As someone who has lived in Greece for 11 years and worked for Greek employers, I can say for certain that wage -- no matter how low -- has nothing to do with manners. The whole idea of philoxenia is dead, people act as if you're bothering them to do their job, and their faces are simply miserable. Only once in awhile do I encounter someone who treats me decently, rarely a smile, even when I am warm and smiling and overly polite.
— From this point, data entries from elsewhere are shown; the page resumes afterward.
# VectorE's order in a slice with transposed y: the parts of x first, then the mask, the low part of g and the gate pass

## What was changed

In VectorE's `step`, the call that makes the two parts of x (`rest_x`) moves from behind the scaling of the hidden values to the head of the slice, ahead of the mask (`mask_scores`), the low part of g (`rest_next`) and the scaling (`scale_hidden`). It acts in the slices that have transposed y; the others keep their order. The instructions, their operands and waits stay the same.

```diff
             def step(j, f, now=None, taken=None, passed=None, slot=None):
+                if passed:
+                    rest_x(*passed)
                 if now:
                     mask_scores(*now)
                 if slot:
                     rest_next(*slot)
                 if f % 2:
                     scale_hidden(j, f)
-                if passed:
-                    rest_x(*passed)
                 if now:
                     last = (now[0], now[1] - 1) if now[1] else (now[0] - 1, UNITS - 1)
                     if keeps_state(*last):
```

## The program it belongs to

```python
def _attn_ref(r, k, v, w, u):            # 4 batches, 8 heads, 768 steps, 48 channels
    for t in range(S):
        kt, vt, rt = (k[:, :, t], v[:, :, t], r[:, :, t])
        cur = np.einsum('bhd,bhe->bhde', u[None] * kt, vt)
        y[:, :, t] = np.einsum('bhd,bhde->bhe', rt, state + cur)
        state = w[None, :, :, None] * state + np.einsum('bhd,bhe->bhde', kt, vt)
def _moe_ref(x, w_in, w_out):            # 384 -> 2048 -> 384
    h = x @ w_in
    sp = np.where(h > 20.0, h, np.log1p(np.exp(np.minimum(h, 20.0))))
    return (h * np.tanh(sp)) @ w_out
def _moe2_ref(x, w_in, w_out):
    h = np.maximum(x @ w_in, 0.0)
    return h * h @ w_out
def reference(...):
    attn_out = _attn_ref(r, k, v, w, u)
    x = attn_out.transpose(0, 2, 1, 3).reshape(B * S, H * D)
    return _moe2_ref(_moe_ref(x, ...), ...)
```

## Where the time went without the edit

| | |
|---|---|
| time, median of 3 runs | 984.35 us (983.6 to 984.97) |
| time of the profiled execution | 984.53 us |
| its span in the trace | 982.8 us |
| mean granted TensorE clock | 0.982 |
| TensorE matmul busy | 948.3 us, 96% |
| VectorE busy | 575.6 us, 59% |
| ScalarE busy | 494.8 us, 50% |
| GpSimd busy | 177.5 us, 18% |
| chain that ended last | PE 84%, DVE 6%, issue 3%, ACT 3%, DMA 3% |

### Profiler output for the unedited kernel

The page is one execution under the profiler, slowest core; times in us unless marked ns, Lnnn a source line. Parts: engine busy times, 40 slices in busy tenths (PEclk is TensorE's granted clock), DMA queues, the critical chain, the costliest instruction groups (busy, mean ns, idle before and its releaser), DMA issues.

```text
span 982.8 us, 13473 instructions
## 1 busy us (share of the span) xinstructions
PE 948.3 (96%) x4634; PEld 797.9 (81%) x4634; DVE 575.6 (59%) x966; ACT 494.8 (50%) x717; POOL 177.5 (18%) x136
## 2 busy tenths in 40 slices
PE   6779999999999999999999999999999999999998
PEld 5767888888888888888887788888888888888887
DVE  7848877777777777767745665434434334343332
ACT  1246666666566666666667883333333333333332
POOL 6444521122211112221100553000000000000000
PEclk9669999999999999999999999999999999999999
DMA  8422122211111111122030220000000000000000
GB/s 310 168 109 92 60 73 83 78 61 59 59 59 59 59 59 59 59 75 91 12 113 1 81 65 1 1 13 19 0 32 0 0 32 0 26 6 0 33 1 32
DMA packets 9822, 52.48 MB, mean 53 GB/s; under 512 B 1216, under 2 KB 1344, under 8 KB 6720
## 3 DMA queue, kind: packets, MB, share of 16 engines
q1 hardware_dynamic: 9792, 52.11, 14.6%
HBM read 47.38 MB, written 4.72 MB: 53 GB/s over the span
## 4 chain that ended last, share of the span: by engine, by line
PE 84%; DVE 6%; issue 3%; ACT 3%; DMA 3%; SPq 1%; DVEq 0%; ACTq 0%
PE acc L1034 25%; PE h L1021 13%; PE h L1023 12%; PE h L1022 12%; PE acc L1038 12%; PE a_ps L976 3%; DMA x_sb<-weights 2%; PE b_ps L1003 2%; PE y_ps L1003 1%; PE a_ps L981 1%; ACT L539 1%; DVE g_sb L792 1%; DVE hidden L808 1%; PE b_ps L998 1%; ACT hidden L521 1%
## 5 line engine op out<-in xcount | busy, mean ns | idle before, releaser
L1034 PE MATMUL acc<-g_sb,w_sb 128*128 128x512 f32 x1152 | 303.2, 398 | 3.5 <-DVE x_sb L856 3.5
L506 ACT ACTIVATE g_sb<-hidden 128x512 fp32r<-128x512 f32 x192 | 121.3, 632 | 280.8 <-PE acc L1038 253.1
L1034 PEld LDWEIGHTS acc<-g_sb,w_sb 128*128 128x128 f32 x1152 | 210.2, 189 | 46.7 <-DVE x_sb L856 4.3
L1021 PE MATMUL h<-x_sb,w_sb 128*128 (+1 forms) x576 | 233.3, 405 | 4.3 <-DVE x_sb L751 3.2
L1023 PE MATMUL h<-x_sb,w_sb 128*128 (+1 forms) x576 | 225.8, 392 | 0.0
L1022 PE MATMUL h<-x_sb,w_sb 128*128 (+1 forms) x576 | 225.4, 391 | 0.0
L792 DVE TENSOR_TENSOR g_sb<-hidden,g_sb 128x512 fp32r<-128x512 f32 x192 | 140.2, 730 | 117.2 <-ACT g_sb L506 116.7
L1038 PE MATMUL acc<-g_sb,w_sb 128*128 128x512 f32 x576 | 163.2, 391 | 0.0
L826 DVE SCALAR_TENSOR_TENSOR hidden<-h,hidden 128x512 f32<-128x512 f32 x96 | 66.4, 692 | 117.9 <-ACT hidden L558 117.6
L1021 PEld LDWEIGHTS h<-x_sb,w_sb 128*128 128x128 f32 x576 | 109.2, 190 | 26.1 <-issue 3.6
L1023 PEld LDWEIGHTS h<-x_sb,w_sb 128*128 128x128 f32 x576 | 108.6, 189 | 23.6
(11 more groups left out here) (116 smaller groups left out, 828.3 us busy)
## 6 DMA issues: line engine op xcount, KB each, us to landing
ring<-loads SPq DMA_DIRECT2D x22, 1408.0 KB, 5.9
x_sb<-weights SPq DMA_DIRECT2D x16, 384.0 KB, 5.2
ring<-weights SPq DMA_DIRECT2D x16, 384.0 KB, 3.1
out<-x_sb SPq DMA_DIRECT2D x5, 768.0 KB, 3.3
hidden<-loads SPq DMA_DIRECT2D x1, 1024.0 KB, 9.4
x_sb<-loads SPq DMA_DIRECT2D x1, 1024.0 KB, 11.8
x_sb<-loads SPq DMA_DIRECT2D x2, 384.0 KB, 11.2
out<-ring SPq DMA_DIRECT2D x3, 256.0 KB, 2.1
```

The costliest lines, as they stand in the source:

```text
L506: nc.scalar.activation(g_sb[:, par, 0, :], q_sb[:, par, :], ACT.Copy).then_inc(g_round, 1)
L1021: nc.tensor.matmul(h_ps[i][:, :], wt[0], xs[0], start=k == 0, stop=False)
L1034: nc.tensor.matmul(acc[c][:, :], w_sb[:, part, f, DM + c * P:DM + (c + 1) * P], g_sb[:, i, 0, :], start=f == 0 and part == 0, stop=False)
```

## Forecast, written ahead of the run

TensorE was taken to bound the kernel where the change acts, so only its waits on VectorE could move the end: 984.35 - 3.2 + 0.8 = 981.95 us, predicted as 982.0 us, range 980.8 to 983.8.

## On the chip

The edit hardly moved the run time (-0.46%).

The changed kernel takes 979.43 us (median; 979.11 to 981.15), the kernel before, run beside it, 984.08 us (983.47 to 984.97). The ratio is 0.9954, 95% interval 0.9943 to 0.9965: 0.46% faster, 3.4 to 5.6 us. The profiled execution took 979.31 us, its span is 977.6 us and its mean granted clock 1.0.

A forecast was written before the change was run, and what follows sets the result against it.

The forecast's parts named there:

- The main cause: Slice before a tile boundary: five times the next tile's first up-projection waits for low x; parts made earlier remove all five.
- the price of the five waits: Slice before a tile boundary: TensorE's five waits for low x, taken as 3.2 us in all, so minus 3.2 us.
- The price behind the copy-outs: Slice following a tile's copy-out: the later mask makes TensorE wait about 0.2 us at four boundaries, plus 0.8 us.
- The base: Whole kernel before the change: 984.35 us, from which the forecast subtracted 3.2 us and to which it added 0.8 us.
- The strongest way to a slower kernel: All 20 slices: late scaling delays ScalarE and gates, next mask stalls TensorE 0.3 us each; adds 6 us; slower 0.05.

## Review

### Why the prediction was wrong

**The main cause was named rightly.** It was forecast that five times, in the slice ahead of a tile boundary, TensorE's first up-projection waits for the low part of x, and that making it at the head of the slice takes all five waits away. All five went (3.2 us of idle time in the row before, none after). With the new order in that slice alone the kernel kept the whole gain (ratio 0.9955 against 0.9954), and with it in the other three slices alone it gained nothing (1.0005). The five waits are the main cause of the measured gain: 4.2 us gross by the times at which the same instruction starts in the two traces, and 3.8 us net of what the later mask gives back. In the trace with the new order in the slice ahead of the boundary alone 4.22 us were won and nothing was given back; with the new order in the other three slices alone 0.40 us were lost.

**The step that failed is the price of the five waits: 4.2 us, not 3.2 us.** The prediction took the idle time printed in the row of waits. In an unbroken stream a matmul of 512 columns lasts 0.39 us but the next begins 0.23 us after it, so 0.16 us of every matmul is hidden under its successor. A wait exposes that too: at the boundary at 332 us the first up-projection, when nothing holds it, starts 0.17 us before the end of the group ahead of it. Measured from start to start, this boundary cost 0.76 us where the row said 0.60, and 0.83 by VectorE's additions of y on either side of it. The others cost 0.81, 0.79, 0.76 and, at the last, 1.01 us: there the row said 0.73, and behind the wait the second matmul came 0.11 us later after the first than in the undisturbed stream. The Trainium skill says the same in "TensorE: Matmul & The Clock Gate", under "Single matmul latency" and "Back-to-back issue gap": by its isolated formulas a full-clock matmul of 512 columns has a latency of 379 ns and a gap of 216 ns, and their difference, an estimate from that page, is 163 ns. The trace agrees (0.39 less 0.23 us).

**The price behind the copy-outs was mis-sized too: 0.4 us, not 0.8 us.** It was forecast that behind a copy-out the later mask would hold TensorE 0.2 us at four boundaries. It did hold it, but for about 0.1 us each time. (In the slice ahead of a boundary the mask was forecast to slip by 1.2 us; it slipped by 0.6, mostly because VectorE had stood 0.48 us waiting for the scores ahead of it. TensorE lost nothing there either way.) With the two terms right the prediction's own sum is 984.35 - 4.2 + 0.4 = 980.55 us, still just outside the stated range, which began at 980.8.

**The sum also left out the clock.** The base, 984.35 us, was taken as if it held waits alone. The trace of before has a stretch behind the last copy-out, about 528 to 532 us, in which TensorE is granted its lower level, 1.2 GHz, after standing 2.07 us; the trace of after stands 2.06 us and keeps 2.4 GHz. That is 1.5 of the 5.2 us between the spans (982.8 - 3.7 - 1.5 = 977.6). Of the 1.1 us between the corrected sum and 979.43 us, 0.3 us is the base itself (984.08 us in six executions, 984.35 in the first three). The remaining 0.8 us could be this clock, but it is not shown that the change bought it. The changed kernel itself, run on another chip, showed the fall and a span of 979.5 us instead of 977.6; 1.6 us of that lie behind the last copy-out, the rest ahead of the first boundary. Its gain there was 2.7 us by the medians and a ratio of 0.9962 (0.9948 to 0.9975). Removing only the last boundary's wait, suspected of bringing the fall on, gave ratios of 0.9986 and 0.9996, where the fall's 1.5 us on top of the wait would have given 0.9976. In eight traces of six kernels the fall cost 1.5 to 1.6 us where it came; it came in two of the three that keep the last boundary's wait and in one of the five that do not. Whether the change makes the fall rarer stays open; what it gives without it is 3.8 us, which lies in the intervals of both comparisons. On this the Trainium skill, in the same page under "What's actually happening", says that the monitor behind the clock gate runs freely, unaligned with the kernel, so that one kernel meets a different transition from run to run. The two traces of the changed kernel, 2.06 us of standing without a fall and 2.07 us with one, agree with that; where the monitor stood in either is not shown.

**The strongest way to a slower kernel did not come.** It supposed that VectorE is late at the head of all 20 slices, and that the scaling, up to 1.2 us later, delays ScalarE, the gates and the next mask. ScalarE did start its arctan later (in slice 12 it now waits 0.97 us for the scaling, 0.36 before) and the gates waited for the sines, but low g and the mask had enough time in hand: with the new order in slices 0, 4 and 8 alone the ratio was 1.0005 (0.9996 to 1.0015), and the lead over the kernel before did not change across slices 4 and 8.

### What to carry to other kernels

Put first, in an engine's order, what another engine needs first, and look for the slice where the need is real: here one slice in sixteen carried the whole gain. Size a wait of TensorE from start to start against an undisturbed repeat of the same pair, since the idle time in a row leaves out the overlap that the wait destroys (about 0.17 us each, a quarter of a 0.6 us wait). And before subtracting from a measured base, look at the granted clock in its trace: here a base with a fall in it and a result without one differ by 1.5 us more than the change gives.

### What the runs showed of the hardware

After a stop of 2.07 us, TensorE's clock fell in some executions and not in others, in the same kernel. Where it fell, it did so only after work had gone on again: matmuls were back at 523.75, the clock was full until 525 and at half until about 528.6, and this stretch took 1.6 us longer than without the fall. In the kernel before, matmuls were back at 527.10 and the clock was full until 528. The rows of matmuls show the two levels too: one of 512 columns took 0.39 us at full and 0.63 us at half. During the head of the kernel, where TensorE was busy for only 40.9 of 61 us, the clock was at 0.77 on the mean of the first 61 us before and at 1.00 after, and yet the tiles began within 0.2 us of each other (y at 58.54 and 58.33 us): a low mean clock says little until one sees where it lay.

My Greek fiance is in service and sales, and he is conscientious and friendly because he wants to be. It's his nature. But all day, he wait on rude, condescending customers. If he hated it that much, he would quit. That's what these people you describe should do. Why are they allowed to continue as many Greek owners do? Because they can. That's what happens when a country operates on connections and cronyism. And unfortunately, we have no other choice because there are no bureaus that protect consumers, and the ones that do exist are corrupt and usually do nothing.

We are planning to leave Greece, and poor service, high prices and lack of legitimate job opportunities with a decent wage are a part of that.

Regarding your last comment, I understand that part of the reason I'm treated poorly is because of racism. My Greek fiance is treated mostly OK, though sometimes people are just as rude to him as they are to me. I, on the other hand, have been punched on the subway, pulled from my bus seat by both arms by those who felt a young Greek man had more right to sit down, and many refuse to wait on me just by the way I look. Others, upon finding out I'm American, try to bilk me for every euro I have.

CaliforniaKat said...

P.S. the minimum wage in Greece is 668 euros, but there's no way to tell what people actually earn because 40 percent of the population admits to tax dodging.

Some employers also hire foreigners for as little as 350 euros a month with no insurance payments (IKA), and many accept because bureaucracy is burdensome and survival is primary.